Recensione: Dreams Of Death
“Dreams Of Death” non è un titolo qualsiasi in casa Flotsam And Jetsam, come è noto è la seconda traccia di “No Place For Disgrace“, forse l’album ritenuto più importante nella carriera dei ragazzi di Phoenix. Né la band può averlo scelto a caso, consapevole della sua caratura, dopo tre lustri di critiche ininterrotte ricevute per aver abbandonato i lidi del thrash nudo-e-crudo-perché-si ed aver tentato di cercare una propria via al metal che mischiasse heavy, reminiscenze thrash, sperimentazioni vincolate ad una grandissima intensità emotiva, mai venuta meno nelle loro release. L’ottavo disco dunque genera aspettative “pericolose” fin dal titolo e soprattutto dall’opener “Straight To Hell” (che segue la breve intro “Requiescal“), appoggiata ad un riff iniziale persino death metal negli accenti, ma che poi sfocia in un tipico ritornello aperto alla Flotsam. Si nota da subito una produzione meno perfettina del solito, quasi “underground”, molto grezza e in your face, come a dire che stavolta la sottolineatura va tutta sulle composizioni, offerte all’ascoltatore per ciò che sono, evitando ricercati lavori di cesello. Un’attitudine certamente hard-to-the-core.
Senza illudersi troppo, “Dreams Of Death” non è un ritorno tout court al thrash, perlomeno non a quello dei secondi anni ’80; è però vero che l’approccio della band è un po’ mutato. Si avverte meno l’intenzione di scandagliare il pentagramma alla ricerca di nuovi mondi, a fronte di un tuffo di testa nel mare del metallo concreto, di pancia, esigenza che probabilmente i nostri sono andati maturando dopo anni di continui mutamenti (e critiche imperterrite). Una scaletta breve, intensa ed efficace, fatta di una serie di bordate messe in fila, pur lasciando spazio a qualche camera di decompressione (“Bleed“, “Bathing In Red“), dove tuttavia la consueta tensione nervosa della band non scompare (è la lezione di un album come “Drift“, i cui arpeggi fanno più male del moshing di tanti thrasher incalliti). “Look In His Eyes” è il perfetto compendio dei Flotsam 2005, inquietudine, irrequietezza, animosità, elettricità che si traducono poi in un chorus che riconcilia temporaneamente con uno “sguardo” positivo (anche se il testo va beffardamente in direzione opposta).
“Dreams Of Death” è un album di micro variazioni all’interno dello schema Flotsam, fatto apposta per scontentare forse un po’ tutti.
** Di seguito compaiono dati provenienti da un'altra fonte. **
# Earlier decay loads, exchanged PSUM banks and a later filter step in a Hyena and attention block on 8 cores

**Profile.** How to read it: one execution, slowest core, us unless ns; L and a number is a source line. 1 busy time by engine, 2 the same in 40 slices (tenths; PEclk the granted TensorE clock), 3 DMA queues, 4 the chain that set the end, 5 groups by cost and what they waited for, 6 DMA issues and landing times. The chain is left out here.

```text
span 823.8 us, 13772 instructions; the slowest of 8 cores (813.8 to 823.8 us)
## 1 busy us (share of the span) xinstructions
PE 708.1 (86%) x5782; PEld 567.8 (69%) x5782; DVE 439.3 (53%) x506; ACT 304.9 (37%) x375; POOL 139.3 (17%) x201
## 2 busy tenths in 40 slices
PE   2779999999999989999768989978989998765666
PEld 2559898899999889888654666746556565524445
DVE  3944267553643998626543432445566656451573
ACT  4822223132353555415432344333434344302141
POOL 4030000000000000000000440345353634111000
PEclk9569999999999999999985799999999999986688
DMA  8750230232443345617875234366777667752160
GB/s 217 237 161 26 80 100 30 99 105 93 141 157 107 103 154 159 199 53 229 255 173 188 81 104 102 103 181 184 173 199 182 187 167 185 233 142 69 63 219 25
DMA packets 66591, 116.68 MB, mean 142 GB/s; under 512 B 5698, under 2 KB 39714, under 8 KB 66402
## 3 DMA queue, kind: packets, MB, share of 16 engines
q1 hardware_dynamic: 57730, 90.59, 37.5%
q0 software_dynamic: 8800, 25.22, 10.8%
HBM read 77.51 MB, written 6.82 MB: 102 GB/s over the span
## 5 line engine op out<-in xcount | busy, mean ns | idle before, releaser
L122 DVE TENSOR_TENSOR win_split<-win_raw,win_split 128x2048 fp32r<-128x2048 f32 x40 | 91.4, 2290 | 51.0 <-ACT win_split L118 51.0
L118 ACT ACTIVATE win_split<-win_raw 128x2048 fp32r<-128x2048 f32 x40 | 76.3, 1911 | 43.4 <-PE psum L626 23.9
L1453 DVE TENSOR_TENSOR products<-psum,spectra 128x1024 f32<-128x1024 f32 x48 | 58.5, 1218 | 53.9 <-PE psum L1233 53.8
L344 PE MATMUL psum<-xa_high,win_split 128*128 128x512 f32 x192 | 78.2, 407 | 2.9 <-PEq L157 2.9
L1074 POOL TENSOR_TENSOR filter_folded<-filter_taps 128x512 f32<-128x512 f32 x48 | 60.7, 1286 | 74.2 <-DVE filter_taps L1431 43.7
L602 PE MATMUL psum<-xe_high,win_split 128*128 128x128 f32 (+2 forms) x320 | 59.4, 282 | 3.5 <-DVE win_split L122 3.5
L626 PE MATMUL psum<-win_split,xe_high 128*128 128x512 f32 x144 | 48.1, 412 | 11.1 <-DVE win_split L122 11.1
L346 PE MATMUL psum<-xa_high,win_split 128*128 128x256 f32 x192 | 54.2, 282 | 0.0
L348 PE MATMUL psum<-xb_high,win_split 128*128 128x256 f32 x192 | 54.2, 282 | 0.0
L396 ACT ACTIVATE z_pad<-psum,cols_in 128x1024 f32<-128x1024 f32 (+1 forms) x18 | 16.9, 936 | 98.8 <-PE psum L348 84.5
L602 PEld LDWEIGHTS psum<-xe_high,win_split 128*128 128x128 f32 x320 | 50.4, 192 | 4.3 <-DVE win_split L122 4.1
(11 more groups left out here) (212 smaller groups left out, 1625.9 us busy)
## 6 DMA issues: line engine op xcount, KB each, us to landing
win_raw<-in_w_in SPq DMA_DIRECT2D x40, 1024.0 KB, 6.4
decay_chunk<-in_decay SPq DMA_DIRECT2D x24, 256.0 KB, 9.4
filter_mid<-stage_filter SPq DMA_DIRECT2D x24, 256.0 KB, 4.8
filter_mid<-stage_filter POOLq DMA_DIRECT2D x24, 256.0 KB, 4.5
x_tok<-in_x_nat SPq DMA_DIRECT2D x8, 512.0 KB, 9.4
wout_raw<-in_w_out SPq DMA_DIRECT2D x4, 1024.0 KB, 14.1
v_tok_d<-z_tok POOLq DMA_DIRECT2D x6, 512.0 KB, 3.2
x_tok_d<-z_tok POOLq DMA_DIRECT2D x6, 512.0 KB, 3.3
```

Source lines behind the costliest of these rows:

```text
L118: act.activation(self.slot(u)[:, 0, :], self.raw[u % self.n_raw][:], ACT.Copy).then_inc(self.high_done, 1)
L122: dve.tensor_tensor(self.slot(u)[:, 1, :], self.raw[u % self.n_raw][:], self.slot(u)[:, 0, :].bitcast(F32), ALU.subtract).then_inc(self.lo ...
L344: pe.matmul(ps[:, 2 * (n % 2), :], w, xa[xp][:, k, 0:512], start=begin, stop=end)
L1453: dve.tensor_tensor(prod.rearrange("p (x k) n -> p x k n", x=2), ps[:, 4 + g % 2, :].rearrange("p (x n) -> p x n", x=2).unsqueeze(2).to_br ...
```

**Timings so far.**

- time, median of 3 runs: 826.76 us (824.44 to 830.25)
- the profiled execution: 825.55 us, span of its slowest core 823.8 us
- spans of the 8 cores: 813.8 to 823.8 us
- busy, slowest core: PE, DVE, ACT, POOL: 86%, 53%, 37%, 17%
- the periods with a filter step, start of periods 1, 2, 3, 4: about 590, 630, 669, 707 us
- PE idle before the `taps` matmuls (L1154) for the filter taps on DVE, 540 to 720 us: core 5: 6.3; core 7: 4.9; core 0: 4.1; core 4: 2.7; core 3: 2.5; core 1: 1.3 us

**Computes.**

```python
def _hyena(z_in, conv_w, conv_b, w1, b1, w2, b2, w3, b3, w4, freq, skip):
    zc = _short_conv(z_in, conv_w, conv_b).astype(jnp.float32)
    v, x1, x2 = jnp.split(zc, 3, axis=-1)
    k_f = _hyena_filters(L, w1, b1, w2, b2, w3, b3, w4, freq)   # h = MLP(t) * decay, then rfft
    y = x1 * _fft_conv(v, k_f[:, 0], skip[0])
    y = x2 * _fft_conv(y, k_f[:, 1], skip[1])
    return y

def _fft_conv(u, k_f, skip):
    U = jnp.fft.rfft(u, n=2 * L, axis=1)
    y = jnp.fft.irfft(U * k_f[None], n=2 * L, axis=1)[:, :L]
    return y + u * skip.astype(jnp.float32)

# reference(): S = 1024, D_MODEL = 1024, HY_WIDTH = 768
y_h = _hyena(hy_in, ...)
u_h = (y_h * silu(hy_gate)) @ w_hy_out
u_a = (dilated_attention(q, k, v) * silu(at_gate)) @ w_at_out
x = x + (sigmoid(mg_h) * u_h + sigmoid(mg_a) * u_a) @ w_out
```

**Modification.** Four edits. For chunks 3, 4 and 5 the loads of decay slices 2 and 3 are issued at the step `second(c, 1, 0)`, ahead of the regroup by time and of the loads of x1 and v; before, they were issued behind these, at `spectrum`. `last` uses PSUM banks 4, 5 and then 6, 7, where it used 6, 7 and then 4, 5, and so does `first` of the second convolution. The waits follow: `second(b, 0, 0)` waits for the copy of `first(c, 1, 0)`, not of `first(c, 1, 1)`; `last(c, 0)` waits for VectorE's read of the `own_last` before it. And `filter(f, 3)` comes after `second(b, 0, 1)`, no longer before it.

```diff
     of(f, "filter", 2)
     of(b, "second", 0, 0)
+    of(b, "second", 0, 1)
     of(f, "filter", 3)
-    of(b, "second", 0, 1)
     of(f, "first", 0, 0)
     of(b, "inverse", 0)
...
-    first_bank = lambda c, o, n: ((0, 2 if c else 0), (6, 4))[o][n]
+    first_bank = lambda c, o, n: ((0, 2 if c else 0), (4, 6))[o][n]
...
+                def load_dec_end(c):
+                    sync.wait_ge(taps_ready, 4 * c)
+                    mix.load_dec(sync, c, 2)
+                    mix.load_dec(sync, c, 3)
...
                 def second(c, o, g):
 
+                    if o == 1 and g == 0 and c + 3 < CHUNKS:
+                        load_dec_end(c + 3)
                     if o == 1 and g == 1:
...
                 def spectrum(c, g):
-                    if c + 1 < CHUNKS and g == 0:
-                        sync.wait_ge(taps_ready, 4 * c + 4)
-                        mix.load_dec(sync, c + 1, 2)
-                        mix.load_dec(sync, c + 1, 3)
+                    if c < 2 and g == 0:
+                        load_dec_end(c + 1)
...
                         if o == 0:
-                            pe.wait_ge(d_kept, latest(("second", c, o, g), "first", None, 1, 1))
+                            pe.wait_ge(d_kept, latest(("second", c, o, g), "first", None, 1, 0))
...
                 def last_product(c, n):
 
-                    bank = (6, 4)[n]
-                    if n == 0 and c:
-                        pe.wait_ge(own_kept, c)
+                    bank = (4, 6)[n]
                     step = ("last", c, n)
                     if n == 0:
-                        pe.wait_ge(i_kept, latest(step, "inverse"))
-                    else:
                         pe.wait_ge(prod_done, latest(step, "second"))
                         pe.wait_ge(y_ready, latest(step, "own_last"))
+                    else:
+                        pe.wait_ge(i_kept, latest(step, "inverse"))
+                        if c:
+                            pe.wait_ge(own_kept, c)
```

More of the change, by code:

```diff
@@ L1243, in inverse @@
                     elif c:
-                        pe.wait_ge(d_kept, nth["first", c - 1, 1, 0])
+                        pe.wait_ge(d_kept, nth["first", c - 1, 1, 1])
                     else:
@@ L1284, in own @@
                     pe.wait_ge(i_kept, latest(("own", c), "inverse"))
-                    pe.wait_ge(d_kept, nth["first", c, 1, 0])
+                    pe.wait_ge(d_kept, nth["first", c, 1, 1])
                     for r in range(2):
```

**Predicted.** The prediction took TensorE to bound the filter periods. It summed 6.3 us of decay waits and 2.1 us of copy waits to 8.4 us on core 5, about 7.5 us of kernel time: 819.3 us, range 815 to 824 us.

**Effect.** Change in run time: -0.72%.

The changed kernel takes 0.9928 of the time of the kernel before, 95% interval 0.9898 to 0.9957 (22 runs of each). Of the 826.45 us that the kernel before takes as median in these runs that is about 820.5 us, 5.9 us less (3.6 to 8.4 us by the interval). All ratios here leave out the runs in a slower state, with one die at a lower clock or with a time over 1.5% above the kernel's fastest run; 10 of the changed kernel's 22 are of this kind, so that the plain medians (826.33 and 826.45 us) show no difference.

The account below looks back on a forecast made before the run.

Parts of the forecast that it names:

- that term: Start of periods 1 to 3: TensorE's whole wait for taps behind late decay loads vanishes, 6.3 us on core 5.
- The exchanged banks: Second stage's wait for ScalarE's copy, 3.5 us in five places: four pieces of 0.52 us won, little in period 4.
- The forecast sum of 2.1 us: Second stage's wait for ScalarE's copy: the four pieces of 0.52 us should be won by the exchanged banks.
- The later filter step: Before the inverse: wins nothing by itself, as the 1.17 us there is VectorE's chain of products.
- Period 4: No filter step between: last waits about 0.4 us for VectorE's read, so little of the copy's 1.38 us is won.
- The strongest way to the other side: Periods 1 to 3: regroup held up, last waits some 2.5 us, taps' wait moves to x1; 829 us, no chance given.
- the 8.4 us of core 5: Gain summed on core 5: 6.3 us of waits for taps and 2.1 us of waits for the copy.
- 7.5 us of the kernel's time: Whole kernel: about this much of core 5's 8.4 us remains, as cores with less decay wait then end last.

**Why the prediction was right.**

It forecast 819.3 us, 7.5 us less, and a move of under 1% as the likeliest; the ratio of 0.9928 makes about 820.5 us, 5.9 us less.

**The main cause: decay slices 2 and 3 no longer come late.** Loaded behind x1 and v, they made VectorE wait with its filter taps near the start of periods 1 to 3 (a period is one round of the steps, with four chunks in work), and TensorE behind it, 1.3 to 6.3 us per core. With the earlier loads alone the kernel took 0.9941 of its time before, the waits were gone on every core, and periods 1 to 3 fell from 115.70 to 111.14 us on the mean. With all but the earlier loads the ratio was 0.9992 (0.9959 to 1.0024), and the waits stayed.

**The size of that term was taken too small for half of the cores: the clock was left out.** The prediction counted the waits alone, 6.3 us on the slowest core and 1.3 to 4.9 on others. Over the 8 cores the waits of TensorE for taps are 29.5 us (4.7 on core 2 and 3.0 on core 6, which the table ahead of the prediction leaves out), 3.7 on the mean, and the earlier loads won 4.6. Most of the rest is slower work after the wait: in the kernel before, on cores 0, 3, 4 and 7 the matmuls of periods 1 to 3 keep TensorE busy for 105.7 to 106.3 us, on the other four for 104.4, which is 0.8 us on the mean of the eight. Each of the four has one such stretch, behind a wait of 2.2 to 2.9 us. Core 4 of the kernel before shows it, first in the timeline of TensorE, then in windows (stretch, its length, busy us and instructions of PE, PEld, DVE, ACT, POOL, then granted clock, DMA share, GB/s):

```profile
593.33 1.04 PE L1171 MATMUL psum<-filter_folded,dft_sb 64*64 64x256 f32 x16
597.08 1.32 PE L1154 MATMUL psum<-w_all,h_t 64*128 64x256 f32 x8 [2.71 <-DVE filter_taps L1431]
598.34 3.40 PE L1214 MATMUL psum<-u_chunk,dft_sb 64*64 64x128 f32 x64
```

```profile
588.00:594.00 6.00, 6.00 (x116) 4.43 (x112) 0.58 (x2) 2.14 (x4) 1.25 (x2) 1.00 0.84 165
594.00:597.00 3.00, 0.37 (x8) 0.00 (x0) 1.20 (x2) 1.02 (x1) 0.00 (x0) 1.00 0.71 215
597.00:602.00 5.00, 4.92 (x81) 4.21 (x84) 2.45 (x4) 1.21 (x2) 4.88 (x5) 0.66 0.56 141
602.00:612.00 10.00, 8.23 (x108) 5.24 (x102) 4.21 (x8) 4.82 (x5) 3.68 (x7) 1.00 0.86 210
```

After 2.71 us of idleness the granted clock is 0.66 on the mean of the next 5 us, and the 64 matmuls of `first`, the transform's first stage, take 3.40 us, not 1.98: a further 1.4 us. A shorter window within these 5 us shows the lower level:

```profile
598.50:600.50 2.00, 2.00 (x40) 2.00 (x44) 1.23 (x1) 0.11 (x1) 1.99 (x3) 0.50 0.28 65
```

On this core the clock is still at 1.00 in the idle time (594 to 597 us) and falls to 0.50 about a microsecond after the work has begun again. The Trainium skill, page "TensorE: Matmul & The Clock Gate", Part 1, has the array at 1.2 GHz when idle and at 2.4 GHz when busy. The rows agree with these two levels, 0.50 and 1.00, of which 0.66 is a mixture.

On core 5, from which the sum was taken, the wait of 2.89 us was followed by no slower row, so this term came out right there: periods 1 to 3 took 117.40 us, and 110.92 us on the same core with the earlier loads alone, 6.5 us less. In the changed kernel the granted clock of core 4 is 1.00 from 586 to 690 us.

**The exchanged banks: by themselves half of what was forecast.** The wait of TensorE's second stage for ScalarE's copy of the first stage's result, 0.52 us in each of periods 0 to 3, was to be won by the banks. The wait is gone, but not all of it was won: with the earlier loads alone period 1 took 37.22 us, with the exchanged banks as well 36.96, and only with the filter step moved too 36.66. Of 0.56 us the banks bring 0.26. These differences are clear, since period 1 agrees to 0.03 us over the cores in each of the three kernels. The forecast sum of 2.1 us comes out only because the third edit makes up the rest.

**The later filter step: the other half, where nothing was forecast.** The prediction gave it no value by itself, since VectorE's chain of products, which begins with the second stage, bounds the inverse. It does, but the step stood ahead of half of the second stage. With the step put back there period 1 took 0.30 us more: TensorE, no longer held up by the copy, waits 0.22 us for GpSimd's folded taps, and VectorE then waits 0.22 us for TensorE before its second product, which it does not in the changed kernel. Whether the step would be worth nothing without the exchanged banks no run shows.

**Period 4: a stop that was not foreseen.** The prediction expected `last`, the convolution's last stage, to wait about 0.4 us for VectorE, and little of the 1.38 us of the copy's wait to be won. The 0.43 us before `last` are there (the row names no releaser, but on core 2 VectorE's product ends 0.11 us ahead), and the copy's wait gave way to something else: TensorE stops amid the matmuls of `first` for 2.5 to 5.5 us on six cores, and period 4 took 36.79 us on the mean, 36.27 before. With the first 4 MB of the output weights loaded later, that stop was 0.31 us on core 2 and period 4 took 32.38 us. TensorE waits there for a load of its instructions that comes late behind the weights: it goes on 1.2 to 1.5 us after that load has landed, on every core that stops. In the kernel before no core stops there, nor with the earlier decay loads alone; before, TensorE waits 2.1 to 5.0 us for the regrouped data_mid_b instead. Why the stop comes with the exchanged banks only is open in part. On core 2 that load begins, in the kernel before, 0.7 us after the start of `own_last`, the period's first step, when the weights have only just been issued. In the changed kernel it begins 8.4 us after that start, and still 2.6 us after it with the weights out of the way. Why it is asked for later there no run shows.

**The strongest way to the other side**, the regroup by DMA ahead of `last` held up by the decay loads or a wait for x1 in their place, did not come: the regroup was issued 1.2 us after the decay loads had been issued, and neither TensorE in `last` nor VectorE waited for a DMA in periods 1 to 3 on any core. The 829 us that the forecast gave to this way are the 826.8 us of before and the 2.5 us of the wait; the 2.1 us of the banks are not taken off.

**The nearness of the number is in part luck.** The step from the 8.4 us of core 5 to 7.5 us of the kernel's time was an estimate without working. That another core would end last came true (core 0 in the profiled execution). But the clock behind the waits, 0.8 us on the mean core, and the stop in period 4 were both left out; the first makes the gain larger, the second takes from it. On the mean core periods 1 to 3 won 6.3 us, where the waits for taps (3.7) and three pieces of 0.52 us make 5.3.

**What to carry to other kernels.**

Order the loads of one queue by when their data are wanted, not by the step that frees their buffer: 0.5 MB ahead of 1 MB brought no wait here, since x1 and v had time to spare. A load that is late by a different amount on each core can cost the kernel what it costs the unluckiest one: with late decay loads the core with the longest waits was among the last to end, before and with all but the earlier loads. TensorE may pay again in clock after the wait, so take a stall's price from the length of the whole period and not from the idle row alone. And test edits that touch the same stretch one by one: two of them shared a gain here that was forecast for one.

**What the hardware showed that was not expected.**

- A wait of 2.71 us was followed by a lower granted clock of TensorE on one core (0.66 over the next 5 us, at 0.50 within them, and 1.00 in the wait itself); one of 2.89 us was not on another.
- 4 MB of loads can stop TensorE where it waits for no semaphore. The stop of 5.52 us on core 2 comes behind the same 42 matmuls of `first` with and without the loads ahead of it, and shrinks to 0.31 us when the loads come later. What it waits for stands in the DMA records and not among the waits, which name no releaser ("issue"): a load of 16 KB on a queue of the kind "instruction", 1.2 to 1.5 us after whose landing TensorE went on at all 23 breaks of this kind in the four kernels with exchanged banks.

Non è un epigono di “Doomsday” e “No Place“, ma non è più neppure un seguito delle rivoluzioni operate con “Cuatro” o “Drift“. I Flotsam alambiccano nel proprio laboratorio spostando qualche atomo musicale un po’ qua, un po’ là, alla ricerca di una formula chimica che non ne tradisca il DNA, li tenga vivi, non dimentichi una certa aggressività ed urgenza distruttiva, ma non sacrifichi tutto unicamente all’impeto cieco. Per quanto mi riguarda, pur nelle sue sofferenze interne (anzi proprio per quelle), “Dreams Of Death” è l’ennesima conferma dei Flots, l’ennesimo disco di un gruppo straboccante di personalità, l’ennesimo passo verso la definizione di una fisionomia estremamente complessa, indisponibile ad essere ridotta ed etichettata con due album risalenti al biennio ’86-’88. Ad averne di band di tale profondità artistica e coraggio iconoclasta.
Le paturnie di questi tre quarti d’ora scarsi (la strumentale ed evanescente “Nascentes Morimar” ne è intrisa) derivano forse anche dallo strappo e dal ricongiungimento col singer Erik A.K., il quale all’indomani di “My God” aveva mollato il microfono (temporaneamente sostituito per alcuni live show da James Rivera) per poi ritornare in seno ai vecchi band mates con prodighi e fecondi propositi. Certo i Flotsam hanno sempre vissuto borderline con la consapevolezza che andare avanti dipendeva esclusivamente dalla loro fermezza emotiva e dalla loro convinzione/dedizione alla causa, poiché molta stampa e taluni metalkid non si sono dimostrati generosi con loro nel corso del tempo. E qualcuno di questi ha anche fatto finta di dimenticarsene in occasione della pubblicazione del recente “Flotsam And Jetsam” (2016); stare sulla sponda del fiume ad aspettare di veder passare i cadaveri paga sempre.